Directors will be held personally responsible for the accuracy of their company’s financial statements — with fines and bans for major failures — as part of far-reaching proposals to overhaul UK corporate governance and audit oversight.
Kwasi Kwarteng, the new business secretary, will publish long-delayed reforms in a white paper as early as next week. They will include significant changes to the audit industry in the wake of accounting scandals at companies such as Carillion and Patisserie Valerie.
The 200-plus pages of recommendations set to be issued by Beis, the UK business department, will include the introduction of rules similar to the US Sarbanes-Oxley regulations introduced in response to the fall of Enron, according to officials and industry executives.
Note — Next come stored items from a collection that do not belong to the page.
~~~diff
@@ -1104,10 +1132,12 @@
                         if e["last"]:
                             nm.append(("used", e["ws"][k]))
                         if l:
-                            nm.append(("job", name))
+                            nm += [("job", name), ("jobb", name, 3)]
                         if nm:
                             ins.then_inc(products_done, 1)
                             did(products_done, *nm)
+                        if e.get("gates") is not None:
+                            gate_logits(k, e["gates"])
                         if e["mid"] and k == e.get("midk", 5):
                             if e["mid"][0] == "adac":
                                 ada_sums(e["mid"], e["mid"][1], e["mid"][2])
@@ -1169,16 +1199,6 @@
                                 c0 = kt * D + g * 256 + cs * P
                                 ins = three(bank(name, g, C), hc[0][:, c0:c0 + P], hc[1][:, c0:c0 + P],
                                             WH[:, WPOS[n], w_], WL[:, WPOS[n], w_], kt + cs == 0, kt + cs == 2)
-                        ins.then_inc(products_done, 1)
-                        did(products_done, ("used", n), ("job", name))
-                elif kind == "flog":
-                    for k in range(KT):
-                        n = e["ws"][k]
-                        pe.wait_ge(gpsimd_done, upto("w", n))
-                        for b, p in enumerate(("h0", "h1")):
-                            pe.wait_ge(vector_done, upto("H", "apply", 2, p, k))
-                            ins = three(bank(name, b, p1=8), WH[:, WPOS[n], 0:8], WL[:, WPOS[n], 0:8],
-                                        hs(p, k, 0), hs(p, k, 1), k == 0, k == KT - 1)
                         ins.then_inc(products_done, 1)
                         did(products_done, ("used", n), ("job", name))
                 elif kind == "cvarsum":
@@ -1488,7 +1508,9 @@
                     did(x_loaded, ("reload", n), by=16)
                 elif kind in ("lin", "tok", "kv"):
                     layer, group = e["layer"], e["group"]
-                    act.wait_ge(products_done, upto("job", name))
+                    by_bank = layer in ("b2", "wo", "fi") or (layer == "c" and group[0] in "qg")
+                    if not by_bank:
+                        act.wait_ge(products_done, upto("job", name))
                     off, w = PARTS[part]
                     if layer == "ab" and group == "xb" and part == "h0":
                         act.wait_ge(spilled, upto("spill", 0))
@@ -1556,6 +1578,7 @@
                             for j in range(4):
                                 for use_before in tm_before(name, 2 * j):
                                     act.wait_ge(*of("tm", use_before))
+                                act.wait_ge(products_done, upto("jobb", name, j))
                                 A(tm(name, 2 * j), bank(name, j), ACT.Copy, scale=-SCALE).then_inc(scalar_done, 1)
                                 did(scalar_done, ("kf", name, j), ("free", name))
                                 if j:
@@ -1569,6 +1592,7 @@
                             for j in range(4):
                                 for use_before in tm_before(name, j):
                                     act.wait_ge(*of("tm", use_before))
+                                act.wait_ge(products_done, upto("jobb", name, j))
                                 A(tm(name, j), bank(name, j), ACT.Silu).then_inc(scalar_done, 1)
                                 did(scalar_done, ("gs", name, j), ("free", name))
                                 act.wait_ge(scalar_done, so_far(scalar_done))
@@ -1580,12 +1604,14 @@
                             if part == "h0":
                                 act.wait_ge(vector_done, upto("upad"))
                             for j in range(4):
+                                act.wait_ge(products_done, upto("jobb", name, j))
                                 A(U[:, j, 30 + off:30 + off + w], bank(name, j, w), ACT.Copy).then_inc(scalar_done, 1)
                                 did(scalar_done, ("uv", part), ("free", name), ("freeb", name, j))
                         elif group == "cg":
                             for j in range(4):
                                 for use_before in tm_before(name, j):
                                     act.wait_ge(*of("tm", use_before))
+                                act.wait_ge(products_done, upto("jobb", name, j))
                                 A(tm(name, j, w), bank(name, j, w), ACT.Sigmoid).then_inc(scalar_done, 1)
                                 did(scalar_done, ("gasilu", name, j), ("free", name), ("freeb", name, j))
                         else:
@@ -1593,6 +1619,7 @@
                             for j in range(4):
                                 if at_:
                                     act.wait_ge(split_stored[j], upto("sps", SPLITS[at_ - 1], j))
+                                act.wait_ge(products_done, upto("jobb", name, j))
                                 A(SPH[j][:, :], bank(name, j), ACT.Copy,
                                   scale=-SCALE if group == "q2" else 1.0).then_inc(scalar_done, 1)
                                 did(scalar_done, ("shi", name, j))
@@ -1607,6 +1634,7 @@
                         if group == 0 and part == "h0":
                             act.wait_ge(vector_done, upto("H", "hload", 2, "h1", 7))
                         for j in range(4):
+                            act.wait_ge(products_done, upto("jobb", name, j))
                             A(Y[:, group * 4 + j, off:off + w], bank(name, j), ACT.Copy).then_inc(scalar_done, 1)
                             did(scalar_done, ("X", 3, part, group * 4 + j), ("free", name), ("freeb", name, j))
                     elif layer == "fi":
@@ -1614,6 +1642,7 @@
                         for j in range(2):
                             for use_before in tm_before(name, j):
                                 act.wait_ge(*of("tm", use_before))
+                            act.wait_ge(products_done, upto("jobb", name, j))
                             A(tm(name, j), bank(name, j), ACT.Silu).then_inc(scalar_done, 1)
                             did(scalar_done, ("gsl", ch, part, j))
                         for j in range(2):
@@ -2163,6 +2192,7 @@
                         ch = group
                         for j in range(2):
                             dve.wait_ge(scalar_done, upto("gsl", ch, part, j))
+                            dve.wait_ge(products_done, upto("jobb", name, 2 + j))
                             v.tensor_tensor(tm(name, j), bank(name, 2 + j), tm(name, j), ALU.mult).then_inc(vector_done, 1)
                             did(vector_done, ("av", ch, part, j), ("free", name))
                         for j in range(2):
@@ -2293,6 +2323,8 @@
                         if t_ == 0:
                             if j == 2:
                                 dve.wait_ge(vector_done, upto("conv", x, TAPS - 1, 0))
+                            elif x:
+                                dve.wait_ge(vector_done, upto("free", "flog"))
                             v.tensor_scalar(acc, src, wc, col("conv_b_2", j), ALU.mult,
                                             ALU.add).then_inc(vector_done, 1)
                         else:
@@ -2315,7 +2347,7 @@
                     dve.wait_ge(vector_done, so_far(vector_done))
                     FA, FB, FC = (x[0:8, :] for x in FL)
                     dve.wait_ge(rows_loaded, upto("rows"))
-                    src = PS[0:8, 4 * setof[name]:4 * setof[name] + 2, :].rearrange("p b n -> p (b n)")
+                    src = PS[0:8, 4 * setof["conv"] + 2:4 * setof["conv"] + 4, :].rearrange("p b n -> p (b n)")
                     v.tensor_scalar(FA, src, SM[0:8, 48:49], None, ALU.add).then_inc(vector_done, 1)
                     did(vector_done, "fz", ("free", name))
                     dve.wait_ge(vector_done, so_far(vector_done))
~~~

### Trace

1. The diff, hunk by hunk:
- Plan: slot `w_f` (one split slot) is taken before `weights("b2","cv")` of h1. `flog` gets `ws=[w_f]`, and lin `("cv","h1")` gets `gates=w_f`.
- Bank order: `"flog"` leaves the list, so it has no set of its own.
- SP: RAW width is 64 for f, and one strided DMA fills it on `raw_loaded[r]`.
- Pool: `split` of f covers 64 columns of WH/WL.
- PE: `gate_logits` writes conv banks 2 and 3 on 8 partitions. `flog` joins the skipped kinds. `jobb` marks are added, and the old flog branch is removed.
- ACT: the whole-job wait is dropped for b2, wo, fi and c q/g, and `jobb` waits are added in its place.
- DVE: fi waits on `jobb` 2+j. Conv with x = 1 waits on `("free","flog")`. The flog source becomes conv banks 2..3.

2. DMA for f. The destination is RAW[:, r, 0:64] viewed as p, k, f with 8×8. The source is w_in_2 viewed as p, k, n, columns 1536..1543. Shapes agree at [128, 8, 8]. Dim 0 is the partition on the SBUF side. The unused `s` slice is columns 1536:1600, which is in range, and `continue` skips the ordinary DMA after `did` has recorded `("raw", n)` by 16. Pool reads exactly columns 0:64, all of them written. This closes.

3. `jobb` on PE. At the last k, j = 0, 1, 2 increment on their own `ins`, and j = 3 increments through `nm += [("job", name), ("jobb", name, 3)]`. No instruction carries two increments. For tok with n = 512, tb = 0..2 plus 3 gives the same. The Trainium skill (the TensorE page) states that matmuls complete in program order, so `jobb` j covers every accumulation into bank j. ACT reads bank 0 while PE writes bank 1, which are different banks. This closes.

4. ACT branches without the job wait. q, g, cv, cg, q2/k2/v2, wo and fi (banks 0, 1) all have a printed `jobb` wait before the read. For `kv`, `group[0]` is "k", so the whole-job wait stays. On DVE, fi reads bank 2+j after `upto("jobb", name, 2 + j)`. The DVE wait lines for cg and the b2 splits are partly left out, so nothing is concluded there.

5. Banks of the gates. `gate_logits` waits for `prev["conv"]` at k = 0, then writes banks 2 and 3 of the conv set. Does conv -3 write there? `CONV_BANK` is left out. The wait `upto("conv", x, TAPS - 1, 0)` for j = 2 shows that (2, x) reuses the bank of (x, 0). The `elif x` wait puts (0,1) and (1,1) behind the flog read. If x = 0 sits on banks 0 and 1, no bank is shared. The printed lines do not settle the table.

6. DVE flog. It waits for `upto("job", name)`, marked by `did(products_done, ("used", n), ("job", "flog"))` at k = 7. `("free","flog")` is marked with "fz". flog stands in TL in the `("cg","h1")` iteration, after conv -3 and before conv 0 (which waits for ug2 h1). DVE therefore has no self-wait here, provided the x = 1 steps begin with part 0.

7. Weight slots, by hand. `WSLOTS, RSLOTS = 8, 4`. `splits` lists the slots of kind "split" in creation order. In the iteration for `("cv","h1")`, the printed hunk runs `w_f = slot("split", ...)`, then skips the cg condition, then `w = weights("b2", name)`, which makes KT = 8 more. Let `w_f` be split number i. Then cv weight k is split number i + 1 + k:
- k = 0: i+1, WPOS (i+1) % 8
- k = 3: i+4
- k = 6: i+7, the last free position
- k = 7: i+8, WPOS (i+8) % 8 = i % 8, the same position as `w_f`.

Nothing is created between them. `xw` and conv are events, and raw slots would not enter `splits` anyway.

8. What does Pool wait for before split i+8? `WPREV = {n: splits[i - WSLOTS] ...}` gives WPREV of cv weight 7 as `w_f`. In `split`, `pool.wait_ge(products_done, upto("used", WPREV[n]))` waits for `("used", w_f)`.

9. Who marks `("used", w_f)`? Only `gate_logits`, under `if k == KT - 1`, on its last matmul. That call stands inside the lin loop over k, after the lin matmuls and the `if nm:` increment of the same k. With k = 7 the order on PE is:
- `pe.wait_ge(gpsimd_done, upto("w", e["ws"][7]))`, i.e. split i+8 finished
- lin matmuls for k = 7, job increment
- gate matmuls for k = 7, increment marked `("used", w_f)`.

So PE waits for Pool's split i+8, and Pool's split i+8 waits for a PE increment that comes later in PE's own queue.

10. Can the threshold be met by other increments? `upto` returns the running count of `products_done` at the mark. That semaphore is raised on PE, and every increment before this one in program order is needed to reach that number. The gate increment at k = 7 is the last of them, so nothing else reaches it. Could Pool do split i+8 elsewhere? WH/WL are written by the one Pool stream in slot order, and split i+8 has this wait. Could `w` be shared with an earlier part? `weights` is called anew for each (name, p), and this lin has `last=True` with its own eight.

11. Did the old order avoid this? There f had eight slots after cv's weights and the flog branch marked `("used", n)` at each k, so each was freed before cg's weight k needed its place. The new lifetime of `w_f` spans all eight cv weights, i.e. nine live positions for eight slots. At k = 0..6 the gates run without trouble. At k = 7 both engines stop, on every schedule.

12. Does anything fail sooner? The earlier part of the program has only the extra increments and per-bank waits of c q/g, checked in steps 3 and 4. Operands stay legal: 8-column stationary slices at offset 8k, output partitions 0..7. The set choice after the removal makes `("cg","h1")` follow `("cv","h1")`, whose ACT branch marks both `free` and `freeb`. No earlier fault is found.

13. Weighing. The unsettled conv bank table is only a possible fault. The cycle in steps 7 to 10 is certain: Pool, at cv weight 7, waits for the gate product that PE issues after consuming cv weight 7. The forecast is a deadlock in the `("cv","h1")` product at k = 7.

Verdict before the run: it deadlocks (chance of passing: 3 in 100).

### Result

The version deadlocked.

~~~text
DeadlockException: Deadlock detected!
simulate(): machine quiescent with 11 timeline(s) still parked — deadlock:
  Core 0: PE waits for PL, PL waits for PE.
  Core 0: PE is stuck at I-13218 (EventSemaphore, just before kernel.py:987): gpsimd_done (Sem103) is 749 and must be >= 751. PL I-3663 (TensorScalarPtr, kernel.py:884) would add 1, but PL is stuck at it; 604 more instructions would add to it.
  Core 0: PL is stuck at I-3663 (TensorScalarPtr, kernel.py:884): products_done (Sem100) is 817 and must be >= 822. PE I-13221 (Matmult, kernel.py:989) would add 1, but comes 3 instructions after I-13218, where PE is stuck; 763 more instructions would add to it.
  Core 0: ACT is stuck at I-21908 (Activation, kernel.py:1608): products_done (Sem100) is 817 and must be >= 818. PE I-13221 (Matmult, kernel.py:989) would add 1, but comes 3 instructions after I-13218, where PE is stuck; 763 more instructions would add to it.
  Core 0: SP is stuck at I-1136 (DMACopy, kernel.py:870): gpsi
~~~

The changes will make directors — rather than boards — personally responsible for the accuracy of company financial statements through the sign-off of internal controls and risk management. Directors will face fines or temporary bans if they are found to have breached their duties to uphold corporate reporting and audit standards.
There will also be new powers for the regulator to set and enforce standards for FTSE 350 companies’ audit committees.
New rules to report environmental and social obligations — such as climate risk — are expected to be introduced via legislation, according to multiple industry executives.
Ministers will also consult on whether to extend the definition of a “public interest entity” — currently mostly limited to listed companies — to include large private groups, charities and universities. This could extend the remit of the audit regulator to cover thousands of additional companies.
The proposed rules might mean a higher cost of compliance, however, and will raise questions about the extra burden on British companies as they emerge from the pandemic.
“These are big costs for British businesses,” said one UK-based audit chief. “The government needs to make sure that there are not so many constraints that it will be too expensive to do business here.”
Ministers are also searching for ways to cut red tape, and attract fast-growth tech-based companies to London through a separate review of the UK listings regime, which could clash with the push for more stringent and costly corporate governance.
Next week’s white paper policy document will accept most of the main recommendations of the three independent reviews that have been carried out over the past four years into the sector.
These raised concerns about the quality and effectiveness of audits, and recommended a series of radical reforms of the profession, which is dominated by the “Big Four” firms EY, KPMG, Deloitte and PwC.
The government has backed the operational separation of the audit and advisory work of the Big Four, overseen by a stronger independent regulator, to end accusations of conflicts of interest.
However, a proposal by the Competition and Markets Authority in its 2019 report that UK-listed companies should be required to use two firms to do a “joint audit” of accounts — including one from outside the Big Four — is likely to be dropped, according to people familiar with the situation.
Instead Beis is expected to push for a more limited plan for a “managed shared audit” for all FTSE 350 companies. That will allow smaller “challenger” firms to audit a “meaningful proportion” of a company’s business — such as its subsidiaries.
A key recommendation from the 2018 report into audit regulation by John Kingman — for a new regulator called the Audit, Reporting and Governance Authority to oversee the industry — is already being worked on. This will have greater powers to investigate and sanction auditors, but will also now have scope to pursue company directors.
The white paper is expected to have a 16-week consultation period — much longer than normal — given the extent of the reforms, with more than 100 recommendations, according to people familiar with the situation.
“It’s an enormous document and probably one of the most robust I’ve ever read,” said one Whitehall figure.
A government spokesperson said: “Strengthening our corporate governance and audit regime will help to ensure that the UK remains a world leader in corporate transparency and advance its status as a place of the highest standards in audit.”
There is also set to be a requirement for audit firms to look for fraud and abuse, an issue after the scandals at companies such as Patisserie Valerie.
Michael Izza, chief executive of accountants’ body ICAEW, said: “This will be as much a corporate governance reform as it is of the audit profession. We have been waiting a long time for this consultation and will be glad to move forward.”